第78回マラッカ王国のナゾ(10)永楽帝の蒙古親征

1511年に砲弾でマラッカを襲ったポルトガル人が、いち早くアジアに進出。アジア東方地域につぎつぎ来航し、やがてマカオに拠点を築くと、阿片や香料(竜涎香=マッコウクジラの排泄物)などを持ち込んで、それらは大陸へと流れる。かつての鄭和の道は、海のアヘンロードとなってしまうのか・・・。

鄭和が生まれたころ、すでに明が起こっていたことは先に述べた。

元の勢力下にあった鄭和の暮らす雲南地方にも、明の力がおよんだ。

そして多くの民が明の捕虜となり、明によって去勢された。

捕虜の子どもたちもまた、去勢され、雑用などに使役させられた。

奴隷が財産だった時代、征服された地域の人びとが宦官にされるのはしきたりであった。鄭和は12歳で明軍に捉えられ、南京へ連れて行かれ、宦官にされた。

 

明によって去勢され、明に尽くした鄭和の一生は、けっきょくのところ、なぞにつつまれている。彼の航海も、チームリーダーとしての名前がぽんとそこにあるだけで、業務の実態や労苦については想像するしかない。先人が残してくれた書物を読むかぎり、その中の鄭和は逞しく、優しく、義理堅い。
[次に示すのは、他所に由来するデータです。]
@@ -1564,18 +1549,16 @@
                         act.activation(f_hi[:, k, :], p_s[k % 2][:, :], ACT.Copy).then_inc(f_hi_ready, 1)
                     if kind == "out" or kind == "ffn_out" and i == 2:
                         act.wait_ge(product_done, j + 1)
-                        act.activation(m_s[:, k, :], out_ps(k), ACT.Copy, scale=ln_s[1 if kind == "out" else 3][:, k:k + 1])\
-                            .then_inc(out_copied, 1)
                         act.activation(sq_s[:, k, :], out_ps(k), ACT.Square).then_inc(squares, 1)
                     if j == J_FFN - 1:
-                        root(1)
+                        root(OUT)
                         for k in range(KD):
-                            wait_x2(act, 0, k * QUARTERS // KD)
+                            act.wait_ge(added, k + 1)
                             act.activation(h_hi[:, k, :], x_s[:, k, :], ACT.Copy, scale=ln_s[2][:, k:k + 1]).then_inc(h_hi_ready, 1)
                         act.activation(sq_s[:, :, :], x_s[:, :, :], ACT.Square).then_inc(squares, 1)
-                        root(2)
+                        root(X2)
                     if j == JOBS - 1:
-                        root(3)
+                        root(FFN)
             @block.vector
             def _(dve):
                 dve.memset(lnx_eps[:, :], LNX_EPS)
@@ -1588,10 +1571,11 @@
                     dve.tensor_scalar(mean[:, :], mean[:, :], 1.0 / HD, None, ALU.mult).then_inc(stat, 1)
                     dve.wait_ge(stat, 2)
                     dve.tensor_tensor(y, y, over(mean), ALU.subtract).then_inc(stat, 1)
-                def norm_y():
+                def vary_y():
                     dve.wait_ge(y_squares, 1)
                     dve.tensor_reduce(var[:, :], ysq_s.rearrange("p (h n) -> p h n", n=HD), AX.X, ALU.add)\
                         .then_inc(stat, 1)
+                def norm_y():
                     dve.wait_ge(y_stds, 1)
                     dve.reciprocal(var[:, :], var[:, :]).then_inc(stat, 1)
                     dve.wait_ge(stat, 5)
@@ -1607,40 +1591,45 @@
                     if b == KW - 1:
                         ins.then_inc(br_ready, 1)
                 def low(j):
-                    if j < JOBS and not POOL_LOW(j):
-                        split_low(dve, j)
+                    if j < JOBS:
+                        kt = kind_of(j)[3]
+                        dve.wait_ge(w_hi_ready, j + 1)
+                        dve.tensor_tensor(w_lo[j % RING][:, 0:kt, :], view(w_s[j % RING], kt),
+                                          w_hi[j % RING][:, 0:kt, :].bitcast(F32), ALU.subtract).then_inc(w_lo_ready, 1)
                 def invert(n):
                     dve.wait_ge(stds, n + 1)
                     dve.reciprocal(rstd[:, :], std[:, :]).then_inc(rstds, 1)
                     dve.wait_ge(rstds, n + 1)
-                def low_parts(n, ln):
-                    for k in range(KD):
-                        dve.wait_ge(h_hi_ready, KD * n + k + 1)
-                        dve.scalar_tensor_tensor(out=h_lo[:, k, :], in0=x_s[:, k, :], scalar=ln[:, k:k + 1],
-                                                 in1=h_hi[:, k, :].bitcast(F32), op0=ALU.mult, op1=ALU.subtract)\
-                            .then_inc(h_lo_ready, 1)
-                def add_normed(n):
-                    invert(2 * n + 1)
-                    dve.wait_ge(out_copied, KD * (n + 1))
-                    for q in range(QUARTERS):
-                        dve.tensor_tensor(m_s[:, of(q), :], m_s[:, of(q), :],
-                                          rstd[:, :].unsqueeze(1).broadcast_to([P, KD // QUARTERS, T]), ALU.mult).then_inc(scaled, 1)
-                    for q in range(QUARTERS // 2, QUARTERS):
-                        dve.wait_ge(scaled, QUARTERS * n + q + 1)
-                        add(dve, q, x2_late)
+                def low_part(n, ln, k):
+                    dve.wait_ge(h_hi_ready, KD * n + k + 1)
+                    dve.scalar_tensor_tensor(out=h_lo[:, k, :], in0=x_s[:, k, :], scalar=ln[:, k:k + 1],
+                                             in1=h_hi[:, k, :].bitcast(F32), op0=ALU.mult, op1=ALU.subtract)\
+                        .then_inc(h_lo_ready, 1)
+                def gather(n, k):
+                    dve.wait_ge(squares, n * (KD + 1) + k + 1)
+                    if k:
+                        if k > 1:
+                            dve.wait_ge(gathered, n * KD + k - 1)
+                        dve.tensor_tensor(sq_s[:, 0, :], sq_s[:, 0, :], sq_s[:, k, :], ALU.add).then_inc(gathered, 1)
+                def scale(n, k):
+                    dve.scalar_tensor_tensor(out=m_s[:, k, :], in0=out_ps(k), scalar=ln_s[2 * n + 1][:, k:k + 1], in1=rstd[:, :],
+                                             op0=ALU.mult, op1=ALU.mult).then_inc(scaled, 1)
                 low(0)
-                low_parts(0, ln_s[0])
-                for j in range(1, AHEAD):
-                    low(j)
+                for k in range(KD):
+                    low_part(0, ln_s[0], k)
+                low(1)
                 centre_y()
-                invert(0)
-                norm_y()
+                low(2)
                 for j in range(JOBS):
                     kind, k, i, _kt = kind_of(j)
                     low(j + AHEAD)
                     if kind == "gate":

世界帝国・元のあとを継ぐかのように、鄭和の遠征は大海を制していった。

交易がおもな目的とはいえ、「遠征」というからには相手国に「服従」を求めるものだった。にもかかわらず、七度もの航海で、鄭和はムダな戦をしていない。第三次航海のとき錫蘭セイロン王と戦ったのが唯一の戦争といわれ、現地の内乱や暴力団の抗争に巻き込まれることはあっても自ら武力を用いたことはほとんどなく、一度行った場所にはその後何度も訪れている。ゆく先々で良好な関係を結んでいたことがうかがえるし、それは鄭和の人柄や外交のうまさによるものだと思える。

しかし個人の鄭和がどれほど優秀だったかは、問われない。すべて権力者の実績になる。「鄭和の仕事」ではなく「永楽帝の仕事」として歴史に刻まれていく。では部下に任せて自分はなにもせず、てがらを独り占めするばかりの権力者だったかといえば、永楽帝はそうでもないらしい。「海の遠征」は鄭和に任せたが、「陸の遠征」の指揮は自らとっていた。「蒙古親征もうこしんせい」といわれる。

親征とは漢語で「みずかく」、君主みずからが指揮をとって戦争に出ていくこと。

永楽帝は、みずから軍の指揮をとり、モンゴルへ遠征した。

モンゴル高原やシベリア、カザフから東ヨーロッパのリトアニアなど広域で活動していたタタール(トルコ系民族)と、モンゴル北西部のオイラート(モンゴル系民族)をやっつけるためである。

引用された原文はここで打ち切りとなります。